MOCA did that for me, too. I once gave a lecture and slide-show presentation on my own clutter. I had a book party there, and, in that glorious winter of 2012, there were all those screenings of N.B.A. games starring Jeremy Lin, full of youngsters who’d only ever been to the museum for a school trip and older folks drawn by the free refreshments. Of course, there have also been shows about the railroads, Chinese food, fashion designers—the stuff that makes Chinese people visible to others. But I’ve also gone there to learn about the short, transfixing history of the Chinese typewriter, and to marvel at the paper boats constructed by the undocumented immigrants who were kept in detention after their cargo ship ran aground in Queens, in 1993—an echo of the poetry that immigrants carved on the walls of Angel Island, at the beginning of the twentieth century.
“When I open a box of these materials, pick up an object and examine, I can almost visualize the history behind it,” Yue Ma, the director of collections at MOCA remarked, in 2014. Ma and Tam co-curated “Waves of Identity: 35 Years of Archiving,” a show that saw them pull items from their vast collection and place them in unlikely conversations. The most mesmerizing part of “Waves of Identity” involved the personal effects of Shuck Wing Chin, one of the many early-twentieth-century immigrant laborers who lived alone, as a bachelor, in Chinatown’s cramped apartment buildings. He had come to the United States in his twenties and served in the Air Force during the Second World War. After that, he lived on Mott Street for about forty years, working in restaurants. The contents of his apartment were salvaged by MOCA, and now they were on display as part of this show. You couldn’t help but wonder who he was—the scale of his imagination, what he would think of those of us who followed, trying to convert his life into a narrative. How would you even explain this museum to him?

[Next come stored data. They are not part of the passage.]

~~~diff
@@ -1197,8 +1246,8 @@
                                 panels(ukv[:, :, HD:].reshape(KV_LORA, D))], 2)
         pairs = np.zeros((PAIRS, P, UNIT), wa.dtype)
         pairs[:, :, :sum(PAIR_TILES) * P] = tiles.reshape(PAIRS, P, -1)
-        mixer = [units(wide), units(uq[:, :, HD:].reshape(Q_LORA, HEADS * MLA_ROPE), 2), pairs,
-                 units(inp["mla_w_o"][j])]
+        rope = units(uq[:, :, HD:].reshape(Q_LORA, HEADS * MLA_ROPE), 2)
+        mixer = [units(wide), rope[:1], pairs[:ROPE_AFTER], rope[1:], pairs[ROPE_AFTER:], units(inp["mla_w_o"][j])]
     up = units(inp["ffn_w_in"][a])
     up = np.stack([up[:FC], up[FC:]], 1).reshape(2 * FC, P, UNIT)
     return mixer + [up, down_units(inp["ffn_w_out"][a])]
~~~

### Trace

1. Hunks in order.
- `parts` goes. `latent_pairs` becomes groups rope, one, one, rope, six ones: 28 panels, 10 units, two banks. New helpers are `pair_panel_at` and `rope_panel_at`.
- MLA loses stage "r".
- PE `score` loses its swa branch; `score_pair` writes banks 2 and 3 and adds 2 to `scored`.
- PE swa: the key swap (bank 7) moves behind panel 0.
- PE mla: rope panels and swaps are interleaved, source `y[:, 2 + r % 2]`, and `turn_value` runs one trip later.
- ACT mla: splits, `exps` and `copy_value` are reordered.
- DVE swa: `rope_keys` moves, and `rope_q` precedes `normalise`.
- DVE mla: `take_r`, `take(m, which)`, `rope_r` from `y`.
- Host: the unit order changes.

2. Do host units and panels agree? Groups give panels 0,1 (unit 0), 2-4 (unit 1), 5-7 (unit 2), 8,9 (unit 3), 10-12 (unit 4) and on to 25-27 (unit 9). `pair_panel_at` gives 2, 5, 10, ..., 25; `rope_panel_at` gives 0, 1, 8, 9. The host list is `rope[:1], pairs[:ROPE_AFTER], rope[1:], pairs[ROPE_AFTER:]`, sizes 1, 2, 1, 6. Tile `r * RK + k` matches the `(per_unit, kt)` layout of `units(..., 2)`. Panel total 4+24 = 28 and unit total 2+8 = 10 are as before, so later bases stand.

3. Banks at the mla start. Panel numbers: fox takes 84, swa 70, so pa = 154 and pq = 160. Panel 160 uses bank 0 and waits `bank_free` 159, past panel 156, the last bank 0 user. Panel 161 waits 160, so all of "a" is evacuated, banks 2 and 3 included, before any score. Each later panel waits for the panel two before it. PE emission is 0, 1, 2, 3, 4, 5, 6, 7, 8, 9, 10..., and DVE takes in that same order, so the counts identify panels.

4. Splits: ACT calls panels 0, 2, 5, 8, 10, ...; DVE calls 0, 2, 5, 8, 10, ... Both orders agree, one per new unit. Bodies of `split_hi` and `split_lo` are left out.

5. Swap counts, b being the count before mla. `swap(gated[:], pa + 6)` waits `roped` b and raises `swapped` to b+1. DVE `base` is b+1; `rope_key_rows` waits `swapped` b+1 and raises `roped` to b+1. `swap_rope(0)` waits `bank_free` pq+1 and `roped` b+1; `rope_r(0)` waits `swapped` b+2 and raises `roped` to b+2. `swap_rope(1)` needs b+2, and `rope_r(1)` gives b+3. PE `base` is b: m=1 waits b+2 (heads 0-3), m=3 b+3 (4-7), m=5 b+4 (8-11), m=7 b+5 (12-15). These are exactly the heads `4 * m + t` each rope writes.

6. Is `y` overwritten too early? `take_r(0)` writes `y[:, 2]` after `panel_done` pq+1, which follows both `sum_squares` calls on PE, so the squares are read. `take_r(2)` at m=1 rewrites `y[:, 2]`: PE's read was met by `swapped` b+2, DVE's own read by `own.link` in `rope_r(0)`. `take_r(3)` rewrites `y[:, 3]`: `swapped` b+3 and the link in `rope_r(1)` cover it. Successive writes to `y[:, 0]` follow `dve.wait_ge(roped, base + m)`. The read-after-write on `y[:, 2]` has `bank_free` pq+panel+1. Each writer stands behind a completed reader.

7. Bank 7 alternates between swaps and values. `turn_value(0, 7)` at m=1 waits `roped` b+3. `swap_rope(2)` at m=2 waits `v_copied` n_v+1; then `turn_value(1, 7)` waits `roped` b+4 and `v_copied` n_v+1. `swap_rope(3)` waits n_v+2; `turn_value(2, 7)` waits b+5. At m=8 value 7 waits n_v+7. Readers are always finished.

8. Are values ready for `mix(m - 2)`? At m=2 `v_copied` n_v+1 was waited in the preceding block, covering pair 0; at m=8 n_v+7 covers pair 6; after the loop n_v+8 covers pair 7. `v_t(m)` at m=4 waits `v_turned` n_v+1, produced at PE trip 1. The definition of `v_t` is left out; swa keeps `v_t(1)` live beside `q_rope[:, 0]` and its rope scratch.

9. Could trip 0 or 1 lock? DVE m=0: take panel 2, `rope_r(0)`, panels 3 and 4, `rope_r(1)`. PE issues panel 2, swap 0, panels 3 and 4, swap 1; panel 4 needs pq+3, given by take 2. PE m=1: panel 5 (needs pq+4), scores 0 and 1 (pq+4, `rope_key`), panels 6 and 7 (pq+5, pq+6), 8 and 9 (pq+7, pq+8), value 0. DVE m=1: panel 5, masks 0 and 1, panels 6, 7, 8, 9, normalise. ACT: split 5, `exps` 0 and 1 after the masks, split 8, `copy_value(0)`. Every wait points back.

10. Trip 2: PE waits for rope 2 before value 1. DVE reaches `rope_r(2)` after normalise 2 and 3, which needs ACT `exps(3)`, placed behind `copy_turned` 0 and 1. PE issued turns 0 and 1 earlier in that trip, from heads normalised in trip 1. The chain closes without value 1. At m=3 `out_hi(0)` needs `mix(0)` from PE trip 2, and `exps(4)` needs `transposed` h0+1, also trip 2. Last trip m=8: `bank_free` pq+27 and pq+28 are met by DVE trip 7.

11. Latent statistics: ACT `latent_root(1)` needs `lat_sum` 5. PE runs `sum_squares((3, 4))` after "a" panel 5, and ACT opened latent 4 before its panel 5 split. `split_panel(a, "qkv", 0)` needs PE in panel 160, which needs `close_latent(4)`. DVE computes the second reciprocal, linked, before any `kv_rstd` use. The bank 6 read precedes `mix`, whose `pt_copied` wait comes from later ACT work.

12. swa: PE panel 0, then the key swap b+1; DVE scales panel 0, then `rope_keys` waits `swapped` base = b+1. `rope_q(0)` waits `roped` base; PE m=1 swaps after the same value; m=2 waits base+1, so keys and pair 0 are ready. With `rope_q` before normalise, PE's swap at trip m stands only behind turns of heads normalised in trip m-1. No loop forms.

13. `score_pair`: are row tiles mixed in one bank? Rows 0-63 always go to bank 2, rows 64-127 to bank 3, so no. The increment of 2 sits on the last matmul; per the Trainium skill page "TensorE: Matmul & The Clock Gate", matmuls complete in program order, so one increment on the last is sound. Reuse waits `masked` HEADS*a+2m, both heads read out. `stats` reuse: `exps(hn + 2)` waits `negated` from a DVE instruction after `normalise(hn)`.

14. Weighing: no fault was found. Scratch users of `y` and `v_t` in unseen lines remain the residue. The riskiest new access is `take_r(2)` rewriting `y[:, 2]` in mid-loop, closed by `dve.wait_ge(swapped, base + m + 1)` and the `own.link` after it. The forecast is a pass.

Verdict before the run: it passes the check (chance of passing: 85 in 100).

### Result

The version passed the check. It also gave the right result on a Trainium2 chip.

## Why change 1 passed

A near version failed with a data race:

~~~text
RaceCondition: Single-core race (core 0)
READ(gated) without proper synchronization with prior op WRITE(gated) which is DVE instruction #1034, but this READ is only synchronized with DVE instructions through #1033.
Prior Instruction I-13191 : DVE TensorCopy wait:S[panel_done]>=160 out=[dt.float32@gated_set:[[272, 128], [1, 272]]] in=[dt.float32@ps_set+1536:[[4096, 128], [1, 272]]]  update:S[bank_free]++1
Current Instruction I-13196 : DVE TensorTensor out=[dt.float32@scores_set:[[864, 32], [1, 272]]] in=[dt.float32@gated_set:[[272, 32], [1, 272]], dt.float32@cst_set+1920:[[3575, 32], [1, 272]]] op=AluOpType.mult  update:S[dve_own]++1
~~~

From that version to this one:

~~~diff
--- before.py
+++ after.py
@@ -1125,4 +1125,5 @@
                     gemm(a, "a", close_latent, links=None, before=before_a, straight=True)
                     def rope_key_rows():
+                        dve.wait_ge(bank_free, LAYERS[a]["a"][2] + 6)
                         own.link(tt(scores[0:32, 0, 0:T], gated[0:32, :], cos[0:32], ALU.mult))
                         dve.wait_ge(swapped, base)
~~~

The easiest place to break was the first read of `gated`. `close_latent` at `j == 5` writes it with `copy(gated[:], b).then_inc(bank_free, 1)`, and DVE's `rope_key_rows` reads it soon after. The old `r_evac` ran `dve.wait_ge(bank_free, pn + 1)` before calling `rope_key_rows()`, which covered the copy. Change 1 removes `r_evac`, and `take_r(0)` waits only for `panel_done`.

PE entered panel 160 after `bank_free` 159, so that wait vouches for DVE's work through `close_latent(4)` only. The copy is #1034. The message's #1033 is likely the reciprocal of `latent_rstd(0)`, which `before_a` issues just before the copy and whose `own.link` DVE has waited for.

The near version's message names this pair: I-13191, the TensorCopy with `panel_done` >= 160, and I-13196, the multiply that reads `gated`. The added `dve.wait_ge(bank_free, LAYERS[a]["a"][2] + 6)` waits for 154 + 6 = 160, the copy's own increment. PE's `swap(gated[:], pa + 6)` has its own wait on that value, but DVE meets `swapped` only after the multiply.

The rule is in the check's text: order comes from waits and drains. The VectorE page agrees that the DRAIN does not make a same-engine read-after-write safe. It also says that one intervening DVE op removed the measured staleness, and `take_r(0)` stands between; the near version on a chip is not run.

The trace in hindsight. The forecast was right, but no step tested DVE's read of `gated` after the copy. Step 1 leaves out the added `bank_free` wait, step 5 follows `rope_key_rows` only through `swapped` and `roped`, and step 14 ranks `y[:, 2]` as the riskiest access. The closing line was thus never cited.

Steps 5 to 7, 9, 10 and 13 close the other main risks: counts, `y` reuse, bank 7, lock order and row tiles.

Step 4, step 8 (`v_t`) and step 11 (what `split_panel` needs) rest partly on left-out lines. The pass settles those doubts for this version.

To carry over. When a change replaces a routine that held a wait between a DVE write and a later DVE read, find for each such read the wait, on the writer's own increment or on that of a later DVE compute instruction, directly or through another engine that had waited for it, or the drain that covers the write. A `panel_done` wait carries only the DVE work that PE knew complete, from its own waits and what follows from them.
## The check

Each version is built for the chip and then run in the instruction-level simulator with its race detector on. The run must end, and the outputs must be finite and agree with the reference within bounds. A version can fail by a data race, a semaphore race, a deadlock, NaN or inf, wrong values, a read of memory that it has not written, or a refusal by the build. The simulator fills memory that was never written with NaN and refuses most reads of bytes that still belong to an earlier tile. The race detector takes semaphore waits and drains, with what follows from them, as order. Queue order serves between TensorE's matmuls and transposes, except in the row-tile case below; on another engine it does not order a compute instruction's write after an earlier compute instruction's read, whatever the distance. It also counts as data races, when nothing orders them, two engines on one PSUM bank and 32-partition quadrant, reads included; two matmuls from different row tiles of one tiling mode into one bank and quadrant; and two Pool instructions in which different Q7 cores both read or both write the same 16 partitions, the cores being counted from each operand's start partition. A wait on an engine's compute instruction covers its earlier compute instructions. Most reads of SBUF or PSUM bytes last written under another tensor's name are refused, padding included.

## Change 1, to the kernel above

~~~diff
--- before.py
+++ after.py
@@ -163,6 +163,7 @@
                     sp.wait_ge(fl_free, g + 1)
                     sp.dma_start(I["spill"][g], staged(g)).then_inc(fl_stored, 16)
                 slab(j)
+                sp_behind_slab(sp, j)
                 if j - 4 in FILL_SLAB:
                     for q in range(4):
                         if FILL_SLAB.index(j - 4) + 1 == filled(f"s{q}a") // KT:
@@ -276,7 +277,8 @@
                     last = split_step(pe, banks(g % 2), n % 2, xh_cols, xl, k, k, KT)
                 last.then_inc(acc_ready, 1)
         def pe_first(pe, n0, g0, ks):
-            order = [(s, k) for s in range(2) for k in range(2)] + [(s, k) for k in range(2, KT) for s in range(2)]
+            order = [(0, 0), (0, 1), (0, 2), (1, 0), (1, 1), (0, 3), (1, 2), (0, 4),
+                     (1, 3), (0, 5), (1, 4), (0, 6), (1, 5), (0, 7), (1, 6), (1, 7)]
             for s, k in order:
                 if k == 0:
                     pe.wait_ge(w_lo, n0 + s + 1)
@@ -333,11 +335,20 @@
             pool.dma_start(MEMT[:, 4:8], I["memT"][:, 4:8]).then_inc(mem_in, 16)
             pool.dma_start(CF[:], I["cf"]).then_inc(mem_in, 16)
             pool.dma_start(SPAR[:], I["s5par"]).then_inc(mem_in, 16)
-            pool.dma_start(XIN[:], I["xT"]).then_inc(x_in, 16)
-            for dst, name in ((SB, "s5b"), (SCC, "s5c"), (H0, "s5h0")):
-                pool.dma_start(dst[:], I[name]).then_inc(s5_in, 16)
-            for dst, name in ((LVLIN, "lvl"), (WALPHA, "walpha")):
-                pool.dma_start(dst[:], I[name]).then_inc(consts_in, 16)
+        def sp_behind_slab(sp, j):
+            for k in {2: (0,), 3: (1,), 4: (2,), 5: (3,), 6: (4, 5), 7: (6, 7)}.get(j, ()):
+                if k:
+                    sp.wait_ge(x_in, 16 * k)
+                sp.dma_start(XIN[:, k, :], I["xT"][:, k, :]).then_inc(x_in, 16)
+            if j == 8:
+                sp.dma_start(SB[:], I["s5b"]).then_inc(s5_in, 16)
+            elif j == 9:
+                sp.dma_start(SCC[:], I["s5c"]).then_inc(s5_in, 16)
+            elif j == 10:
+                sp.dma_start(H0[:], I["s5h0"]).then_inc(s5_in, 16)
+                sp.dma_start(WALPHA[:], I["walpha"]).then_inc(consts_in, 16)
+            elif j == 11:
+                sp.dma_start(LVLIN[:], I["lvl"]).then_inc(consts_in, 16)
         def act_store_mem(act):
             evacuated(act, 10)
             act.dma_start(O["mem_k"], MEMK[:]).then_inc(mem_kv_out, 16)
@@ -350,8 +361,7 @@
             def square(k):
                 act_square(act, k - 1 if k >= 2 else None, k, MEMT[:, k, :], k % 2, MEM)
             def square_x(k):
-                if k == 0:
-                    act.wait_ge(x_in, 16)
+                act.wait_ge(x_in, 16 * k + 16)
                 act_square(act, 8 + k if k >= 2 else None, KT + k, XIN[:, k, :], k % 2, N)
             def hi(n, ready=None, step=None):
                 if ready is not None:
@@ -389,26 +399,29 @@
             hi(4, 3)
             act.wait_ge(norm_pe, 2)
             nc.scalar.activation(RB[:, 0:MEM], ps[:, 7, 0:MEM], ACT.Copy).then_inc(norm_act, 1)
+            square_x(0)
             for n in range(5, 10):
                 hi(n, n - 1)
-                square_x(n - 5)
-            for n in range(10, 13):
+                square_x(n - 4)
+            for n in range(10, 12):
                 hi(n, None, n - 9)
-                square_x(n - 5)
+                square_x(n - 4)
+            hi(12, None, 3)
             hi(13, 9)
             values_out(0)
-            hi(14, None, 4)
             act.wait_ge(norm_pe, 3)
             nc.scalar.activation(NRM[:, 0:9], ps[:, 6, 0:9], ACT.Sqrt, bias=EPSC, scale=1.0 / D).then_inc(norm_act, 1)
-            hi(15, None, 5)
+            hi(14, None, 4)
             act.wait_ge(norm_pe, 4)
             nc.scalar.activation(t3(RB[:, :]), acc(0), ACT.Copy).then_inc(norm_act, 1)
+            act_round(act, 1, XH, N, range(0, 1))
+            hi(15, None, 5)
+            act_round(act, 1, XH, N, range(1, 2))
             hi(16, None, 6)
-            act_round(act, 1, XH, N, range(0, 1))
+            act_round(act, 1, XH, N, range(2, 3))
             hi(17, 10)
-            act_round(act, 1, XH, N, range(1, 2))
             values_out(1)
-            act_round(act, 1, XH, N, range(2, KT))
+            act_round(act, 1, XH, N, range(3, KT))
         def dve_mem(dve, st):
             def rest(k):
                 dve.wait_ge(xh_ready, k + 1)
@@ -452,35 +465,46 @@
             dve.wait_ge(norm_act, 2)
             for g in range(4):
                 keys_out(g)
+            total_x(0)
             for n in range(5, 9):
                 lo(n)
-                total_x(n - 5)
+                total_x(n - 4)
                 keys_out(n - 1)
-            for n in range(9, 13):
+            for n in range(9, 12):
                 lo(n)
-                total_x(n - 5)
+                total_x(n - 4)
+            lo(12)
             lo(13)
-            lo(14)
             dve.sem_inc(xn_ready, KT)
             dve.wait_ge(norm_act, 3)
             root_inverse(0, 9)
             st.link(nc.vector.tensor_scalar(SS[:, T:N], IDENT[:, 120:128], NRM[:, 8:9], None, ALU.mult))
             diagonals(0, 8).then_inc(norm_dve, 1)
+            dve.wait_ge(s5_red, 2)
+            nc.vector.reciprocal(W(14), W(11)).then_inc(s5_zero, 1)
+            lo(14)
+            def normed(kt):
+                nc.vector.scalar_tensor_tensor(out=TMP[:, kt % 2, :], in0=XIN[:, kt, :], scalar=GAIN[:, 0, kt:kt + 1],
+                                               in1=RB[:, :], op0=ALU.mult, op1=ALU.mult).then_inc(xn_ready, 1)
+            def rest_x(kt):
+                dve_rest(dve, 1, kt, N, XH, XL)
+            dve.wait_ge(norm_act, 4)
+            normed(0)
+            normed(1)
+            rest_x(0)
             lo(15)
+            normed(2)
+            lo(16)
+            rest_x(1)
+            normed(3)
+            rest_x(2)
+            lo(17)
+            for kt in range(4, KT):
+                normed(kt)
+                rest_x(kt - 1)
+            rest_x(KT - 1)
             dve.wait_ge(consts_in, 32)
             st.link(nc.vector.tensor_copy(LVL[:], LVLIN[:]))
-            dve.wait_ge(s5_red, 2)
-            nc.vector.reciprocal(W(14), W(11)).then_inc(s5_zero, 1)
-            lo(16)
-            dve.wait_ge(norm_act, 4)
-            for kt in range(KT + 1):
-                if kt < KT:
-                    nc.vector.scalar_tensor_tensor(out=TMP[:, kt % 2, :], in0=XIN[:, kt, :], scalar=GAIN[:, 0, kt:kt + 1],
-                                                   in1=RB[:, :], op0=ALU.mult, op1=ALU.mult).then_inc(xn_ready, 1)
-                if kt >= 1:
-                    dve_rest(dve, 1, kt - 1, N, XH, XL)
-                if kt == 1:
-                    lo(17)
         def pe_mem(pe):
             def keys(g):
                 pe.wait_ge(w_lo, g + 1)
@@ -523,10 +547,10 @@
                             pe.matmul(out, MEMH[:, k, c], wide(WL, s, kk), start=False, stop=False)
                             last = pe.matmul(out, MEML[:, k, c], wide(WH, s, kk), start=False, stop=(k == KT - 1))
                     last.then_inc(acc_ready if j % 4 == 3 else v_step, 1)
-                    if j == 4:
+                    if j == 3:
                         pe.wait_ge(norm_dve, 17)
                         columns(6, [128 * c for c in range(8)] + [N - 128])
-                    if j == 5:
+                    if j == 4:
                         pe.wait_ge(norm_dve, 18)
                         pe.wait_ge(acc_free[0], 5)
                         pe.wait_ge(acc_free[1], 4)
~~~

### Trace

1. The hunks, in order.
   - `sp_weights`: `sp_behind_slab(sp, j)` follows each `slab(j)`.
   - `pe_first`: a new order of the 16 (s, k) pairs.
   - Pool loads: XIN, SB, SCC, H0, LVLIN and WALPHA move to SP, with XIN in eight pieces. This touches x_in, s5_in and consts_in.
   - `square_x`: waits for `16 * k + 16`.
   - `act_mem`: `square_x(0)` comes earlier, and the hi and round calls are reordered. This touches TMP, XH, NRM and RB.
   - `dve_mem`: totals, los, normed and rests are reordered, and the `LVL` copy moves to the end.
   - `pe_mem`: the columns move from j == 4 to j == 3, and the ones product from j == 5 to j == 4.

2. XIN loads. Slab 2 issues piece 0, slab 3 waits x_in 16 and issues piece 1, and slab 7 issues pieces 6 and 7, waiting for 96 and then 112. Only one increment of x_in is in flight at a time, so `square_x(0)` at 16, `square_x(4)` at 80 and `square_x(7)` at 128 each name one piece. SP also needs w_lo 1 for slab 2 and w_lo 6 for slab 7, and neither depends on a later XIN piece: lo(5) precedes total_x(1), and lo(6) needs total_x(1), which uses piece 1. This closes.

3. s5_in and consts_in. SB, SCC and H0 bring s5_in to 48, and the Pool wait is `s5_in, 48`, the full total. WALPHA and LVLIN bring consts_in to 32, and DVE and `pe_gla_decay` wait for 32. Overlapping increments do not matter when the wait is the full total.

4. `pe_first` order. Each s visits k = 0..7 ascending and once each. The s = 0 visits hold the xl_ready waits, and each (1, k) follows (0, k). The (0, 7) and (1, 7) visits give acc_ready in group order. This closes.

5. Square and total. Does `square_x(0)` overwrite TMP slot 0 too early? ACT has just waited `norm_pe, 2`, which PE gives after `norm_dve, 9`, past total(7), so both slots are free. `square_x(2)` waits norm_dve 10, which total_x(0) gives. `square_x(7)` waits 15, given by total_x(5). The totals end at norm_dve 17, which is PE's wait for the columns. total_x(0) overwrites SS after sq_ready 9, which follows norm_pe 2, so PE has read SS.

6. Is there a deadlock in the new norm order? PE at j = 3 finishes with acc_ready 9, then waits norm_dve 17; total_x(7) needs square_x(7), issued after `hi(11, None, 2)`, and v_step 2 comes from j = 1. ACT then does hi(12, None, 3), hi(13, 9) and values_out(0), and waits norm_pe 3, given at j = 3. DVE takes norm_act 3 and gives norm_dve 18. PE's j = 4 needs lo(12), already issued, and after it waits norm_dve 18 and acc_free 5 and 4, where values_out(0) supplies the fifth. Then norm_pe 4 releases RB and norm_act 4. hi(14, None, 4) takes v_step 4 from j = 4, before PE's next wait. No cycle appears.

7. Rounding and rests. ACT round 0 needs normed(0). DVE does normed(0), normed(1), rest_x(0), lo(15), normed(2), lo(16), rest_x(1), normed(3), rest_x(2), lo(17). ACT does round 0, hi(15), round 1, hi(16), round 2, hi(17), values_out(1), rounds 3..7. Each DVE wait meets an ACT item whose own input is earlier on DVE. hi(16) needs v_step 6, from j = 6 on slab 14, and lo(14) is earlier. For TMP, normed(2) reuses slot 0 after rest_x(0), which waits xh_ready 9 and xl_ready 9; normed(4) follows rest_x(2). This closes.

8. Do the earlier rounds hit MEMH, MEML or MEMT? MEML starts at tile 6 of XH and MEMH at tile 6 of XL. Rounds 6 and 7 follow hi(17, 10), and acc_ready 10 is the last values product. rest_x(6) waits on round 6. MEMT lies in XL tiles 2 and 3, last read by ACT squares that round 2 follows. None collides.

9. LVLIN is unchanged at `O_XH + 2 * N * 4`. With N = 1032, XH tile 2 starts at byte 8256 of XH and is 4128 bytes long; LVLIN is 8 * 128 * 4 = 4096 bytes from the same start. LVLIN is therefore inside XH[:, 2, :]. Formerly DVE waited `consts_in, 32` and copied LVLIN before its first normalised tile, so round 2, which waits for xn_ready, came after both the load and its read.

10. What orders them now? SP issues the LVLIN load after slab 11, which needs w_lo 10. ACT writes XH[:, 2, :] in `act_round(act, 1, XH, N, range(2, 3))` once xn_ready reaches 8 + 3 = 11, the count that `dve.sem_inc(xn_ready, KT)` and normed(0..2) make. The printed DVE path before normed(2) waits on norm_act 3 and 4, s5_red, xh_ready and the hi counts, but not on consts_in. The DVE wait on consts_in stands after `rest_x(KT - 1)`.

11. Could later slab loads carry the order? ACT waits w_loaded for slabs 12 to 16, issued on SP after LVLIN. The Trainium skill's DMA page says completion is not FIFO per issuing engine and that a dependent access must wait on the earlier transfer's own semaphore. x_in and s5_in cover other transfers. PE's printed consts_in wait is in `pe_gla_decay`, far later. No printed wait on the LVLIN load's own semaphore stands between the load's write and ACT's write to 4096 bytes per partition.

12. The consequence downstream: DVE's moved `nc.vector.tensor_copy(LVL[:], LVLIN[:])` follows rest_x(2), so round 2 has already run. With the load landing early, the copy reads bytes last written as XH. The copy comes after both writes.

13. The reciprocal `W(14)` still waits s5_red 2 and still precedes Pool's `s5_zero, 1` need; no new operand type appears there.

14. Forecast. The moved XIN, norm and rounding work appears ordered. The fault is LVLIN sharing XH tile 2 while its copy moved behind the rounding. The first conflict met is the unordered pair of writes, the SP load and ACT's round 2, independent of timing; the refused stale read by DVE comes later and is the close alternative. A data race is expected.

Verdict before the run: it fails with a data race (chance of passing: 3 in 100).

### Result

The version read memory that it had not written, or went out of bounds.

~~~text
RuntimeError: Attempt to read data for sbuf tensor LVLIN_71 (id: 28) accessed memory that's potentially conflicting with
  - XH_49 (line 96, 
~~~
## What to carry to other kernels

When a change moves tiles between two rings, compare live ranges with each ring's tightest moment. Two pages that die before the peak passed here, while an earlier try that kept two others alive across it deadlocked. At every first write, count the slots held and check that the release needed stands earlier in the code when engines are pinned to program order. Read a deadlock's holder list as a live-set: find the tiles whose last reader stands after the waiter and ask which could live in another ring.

Around this time, my friend Herb took me to the archive warehouse on Mulberry. I met him on a busy corner, clueless as to where it was. He pointed at the sky, and I saw the fading sign of MOCA. The door closed behind us, and we were sealed in the past. Compared to Lin’s modern museum, full of aesthetic gestures and seamless surfaces, the old building on Mulberry felt airy and bright, neglected yet well-loved. We weren’t looking for anything in particular. It was the thrill one feels rummaging through second-hand clothes or digging through a stack of old records: underneath a layer of dust, the possibility of treasure. We climbed on top of boxes to get at other boxes, we un-jigsawed things that the archivists had carefully stowed away for latter-day explorers. There were hand-painted signs that weren’t created as art, suitcases that were only meant for a one-way passage across the ocean, tiny mementos that outlived the reasons for their aura. It was all so worthless, yet so priceless.